No client-server setup here; all local. Let me know if I missed something. Thanks again for taking a look!

@Aidan_McLaughlin , I am sorry to hear this. Fractional GPUs can be tricky. So let 's narrow this a little down.

Could you try the following:

ray.init(num_gpus=1)

...
config = {
    "env": Env,  # Use the registered environment
    "framework": "torch",
    "num_gpus": 0.5,
    "num_workers": 5,
    "num_envs_per_worker": 1,
    "num_gpu_per_worker": 0.1,
    "train_batch_size": 64,
    "sgd_minibatch_size": 16,
    ...
}

The reason behind it is that num_gpus is the fraction of the GPU dedicated to the driver process (and the local worker running there). So this is used for training. The num_gpu_per_worker then should only use what is remaining of the GPU, so here 0.5.

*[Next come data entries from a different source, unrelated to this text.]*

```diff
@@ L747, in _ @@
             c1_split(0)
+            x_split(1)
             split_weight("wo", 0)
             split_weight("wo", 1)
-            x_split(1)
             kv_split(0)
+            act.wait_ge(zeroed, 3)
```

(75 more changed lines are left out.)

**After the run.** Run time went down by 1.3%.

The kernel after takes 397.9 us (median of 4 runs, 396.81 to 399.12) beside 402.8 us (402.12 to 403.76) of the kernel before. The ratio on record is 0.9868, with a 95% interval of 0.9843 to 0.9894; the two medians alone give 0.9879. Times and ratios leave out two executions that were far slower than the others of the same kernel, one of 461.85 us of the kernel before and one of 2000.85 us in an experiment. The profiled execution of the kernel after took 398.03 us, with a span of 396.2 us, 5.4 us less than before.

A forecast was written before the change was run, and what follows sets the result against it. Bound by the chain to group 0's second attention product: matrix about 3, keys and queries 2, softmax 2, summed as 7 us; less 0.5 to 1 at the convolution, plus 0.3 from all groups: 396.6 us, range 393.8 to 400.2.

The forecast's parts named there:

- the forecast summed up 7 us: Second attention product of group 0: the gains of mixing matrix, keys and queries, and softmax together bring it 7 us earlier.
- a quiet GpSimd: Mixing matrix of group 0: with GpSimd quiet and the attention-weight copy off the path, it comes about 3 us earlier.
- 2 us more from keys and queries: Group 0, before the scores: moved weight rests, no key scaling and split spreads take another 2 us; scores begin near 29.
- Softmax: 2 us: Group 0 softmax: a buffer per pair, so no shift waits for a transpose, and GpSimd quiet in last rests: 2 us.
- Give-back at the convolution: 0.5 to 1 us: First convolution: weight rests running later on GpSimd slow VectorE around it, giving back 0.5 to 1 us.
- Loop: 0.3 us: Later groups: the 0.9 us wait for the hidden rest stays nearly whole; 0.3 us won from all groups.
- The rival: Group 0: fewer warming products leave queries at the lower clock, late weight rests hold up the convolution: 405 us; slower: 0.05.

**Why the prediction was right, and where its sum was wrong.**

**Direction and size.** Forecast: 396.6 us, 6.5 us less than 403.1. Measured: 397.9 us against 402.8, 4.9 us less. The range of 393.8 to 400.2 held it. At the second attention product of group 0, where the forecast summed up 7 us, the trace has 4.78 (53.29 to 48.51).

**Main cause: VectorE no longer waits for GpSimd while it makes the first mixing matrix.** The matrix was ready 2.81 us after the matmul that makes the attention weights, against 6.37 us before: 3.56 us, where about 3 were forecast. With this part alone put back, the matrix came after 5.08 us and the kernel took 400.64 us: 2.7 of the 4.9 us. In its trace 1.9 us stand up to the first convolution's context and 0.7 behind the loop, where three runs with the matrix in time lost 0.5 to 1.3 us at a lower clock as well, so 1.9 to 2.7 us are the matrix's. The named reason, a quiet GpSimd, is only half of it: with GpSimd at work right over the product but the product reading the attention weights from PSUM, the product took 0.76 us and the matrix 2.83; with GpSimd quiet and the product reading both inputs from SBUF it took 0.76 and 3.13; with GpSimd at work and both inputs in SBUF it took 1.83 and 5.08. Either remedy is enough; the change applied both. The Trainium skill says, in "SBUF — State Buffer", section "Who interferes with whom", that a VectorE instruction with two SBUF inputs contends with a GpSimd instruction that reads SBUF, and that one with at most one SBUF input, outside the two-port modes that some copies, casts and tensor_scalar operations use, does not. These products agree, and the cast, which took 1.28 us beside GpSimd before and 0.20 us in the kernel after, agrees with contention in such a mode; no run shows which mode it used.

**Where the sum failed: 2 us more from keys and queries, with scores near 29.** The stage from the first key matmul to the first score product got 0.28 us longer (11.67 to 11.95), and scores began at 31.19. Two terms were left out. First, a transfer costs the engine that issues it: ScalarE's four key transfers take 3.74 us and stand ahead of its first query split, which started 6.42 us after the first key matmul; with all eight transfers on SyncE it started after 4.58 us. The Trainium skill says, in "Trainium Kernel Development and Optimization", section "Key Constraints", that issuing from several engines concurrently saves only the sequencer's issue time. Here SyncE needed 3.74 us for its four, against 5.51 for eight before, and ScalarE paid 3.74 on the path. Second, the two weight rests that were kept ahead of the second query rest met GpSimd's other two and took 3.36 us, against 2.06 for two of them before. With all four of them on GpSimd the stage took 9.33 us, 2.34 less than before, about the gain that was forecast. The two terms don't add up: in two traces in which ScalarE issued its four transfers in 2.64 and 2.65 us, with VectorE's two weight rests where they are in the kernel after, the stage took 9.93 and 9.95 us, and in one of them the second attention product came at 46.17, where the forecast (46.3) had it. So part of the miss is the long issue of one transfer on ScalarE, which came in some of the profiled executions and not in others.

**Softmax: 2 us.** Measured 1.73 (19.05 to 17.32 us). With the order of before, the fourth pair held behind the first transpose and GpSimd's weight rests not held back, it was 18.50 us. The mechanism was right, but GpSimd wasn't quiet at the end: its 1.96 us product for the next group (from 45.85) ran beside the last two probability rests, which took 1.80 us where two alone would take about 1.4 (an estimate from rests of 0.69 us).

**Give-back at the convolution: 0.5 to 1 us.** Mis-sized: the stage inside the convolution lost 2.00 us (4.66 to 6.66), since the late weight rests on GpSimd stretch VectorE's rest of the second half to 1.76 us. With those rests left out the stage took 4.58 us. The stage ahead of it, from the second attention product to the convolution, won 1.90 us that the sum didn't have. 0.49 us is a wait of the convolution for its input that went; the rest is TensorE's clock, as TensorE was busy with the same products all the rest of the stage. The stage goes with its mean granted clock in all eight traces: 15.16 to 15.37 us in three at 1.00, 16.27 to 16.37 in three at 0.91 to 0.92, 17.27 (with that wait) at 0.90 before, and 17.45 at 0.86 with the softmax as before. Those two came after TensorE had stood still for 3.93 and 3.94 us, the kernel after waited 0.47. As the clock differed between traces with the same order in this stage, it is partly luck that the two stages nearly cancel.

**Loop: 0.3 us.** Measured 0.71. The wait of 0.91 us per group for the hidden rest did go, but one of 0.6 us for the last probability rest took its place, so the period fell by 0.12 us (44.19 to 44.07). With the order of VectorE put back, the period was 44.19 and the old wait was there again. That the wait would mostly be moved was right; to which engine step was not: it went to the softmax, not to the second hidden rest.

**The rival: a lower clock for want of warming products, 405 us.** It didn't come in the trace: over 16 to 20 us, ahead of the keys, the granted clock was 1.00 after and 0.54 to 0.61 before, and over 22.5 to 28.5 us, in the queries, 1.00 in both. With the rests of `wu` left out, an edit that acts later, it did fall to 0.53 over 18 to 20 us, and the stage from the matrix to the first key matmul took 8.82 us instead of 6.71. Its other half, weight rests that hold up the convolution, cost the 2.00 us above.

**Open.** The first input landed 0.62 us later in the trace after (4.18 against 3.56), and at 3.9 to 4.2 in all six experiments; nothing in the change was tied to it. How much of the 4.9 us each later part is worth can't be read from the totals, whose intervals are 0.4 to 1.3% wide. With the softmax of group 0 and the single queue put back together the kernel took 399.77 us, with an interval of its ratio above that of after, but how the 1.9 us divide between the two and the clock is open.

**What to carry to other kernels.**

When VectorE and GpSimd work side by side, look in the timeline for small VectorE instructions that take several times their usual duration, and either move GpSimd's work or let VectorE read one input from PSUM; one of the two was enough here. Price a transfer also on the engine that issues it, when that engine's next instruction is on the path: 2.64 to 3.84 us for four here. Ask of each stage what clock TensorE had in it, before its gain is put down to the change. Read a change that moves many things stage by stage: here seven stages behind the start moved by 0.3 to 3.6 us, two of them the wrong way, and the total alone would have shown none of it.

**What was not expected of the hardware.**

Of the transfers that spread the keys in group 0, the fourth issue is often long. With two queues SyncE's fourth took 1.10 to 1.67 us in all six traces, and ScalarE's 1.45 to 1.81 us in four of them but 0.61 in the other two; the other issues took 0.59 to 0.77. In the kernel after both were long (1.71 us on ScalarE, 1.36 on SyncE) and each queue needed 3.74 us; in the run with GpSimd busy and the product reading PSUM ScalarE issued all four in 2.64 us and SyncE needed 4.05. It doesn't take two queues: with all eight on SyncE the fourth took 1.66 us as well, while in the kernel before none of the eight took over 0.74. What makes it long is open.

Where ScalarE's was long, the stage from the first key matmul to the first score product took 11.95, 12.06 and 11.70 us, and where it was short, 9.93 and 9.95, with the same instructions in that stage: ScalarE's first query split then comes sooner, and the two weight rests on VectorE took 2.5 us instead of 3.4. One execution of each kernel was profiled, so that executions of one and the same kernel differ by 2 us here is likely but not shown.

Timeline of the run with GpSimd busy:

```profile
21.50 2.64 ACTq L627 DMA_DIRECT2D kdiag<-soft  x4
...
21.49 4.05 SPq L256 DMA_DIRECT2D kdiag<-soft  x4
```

This becomes even more tricky, if you are running Tune experiments and define there your resources.

Let me know, if this helps now. Sorry for my misunderstanding above, I thought you got a couple of GPUs.

2 Likes

I think this worked! Still ironing out some vRAM bumps, but the preprocessors recognize a CUDA device. Thanks a ton for the help!

1 Like

@Aidan_McLaughlin, great! Glad I could help.